Bear in mind that the recipients of financial aid or debt forgiveness are rarely those whose sad plight is seen in the media. Brown, Blair, and Co. are guilty, in my view, of deeply cynical manipulation of the underlying facts. No change there, then.

Curious Pax
1st Jul 2005, 14:12
Don't quite see why the Times regards the Airline tax as being 'siphoned' off to fund Africa, regardless of the rights and wrongs of how that particular issue is dealt with, unless they are trying to imply there's something dodgy about the whole thing. To the best of my knowledge when the tax was introduced nothing was said about the proceeds being dedicated to a particular item, so presumably it was just in the big pot of tax income which Gordon gets to allocate as he sees fit.

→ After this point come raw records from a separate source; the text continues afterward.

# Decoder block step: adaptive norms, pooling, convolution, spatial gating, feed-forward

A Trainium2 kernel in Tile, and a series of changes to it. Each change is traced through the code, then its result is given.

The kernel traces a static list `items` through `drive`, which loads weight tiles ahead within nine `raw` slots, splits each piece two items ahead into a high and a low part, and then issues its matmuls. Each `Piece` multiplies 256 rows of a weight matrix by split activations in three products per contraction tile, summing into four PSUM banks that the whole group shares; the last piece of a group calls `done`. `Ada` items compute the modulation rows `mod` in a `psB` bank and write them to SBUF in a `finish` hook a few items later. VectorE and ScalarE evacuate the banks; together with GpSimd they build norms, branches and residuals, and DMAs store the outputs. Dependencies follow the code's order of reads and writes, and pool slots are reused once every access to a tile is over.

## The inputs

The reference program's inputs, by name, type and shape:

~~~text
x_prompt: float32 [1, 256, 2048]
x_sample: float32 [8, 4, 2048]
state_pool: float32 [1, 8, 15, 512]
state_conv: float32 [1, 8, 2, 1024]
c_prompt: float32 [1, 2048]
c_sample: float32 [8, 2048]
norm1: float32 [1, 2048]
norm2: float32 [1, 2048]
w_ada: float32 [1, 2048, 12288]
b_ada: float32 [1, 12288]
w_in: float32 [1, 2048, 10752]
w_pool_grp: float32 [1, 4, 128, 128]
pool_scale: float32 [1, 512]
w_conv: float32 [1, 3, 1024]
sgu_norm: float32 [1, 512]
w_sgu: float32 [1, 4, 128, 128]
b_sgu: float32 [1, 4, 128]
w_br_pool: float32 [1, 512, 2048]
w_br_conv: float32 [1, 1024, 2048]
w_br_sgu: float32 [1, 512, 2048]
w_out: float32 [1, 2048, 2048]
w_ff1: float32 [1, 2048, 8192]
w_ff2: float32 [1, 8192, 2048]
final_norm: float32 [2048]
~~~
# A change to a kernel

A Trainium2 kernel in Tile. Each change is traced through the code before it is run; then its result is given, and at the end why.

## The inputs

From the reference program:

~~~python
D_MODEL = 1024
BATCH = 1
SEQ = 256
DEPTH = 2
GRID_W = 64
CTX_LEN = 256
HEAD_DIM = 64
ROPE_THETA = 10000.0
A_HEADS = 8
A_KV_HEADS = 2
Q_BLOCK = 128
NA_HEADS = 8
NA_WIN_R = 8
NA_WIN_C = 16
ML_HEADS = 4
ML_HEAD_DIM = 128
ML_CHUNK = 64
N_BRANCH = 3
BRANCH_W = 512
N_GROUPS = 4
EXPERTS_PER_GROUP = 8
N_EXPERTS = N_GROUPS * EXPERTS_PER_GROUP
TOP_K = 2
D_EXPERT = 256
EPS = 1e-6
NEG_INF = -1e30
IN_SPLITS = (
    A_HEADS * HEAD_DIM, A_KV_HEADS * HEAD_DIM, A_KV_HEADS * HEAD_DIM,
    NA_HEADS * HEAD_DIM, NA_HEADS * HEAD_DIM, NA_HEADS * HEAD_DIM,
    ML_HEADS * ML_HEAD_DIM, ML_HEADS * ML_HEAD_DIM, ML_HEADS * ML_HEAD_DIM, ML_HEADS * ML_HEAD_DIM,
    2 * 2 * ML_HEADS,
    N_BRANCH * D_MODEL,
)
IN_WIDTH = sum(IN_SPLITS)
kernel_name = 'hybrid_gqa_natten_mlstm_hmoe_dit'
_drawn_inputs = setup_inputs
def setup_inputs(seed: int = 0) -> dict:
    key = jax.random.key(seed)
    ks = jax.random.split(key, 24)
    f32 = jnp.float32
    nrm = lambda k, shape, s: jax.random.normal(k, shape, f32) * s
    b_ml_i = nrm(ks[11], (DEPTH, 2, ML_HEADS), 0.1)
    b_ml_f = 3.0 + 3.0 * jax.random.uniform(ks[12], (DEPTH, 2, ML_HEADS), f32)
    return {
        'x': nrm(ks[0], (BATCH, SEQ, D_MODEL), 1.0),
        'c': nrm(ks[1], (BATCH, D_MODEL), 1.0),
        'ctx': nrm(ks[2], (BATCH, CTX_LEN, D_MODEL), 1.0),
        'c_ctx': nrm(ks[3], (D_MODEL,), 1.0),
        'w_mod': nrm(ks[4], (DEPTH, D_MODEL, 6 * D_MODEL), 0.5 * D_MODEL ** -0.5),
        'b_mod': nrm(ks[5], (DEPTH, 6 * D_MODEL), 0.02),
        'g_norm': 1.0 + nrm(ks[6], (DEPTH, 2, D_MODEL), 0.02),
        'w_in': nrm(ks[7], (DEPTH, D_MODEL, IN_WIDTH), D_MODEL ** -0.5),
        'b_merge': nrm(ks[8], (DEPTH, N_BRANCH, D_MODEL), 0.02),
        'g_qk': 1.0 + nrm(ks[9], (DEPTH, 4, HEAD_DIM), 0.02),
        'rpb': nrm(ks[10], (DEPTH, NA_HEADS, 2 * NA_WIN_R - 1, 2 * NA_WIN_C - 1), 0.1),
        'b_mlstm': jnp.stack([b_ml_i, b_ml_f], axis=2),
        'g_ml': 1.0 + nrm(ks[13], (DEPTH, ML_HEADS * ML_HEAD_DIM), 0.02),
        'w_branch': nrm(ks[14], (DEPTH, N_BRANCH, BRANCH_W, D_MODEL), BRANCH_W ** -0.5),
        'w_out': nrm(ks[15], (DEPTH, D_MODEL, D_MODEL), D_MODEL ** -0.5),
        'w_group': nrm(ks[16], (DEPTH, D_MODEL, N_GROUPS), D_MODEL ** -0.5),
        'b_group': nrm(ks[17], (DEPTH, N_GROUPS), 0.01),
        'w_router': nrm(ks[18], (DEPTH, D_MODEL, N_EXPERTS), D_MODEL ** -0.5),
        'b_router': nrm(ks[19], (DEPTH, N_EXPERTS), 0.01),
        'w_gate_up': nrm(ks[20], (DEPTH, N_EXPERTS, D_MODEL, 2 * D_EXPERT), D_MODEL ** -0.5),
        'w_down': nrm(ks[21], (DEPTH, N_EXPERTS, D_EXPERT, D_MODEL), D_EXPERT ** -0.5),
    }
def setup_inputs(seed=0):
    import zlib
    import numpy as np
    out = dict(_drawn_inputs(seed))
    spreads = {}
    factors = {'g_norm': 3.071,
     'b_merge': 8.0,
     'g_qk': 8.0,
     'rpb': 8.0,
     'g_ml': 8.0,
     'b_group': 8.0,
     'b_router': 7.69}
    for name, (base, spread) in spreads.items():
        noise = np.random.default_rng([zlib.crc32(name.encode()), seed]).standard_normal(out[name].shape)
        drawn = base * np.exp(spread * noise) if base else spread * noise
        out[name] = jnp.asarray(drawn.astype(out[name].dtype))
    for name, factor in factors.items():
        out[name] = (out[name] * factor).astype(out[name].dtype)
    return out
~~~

It's a bit like saying that income tax is being siphoned off to pay for new roads and hospitals! :confused:

For me one of the problems around which countries in Africa can get the support in whatever form is whether to recognise the here and now. In some cases (and I believe Nigeria is one) although vast sums have been plundered in the past by previous dictators, the current government appears to be much better in that regard. I wouldn't try and argue that they are perfect by any means, but any significant improvement should be encouraged in the hope that things will improve further still. Trouble is that the reputation of the earlier dictators sticks in our mind, but may not always be an accurate reflection of how things are now.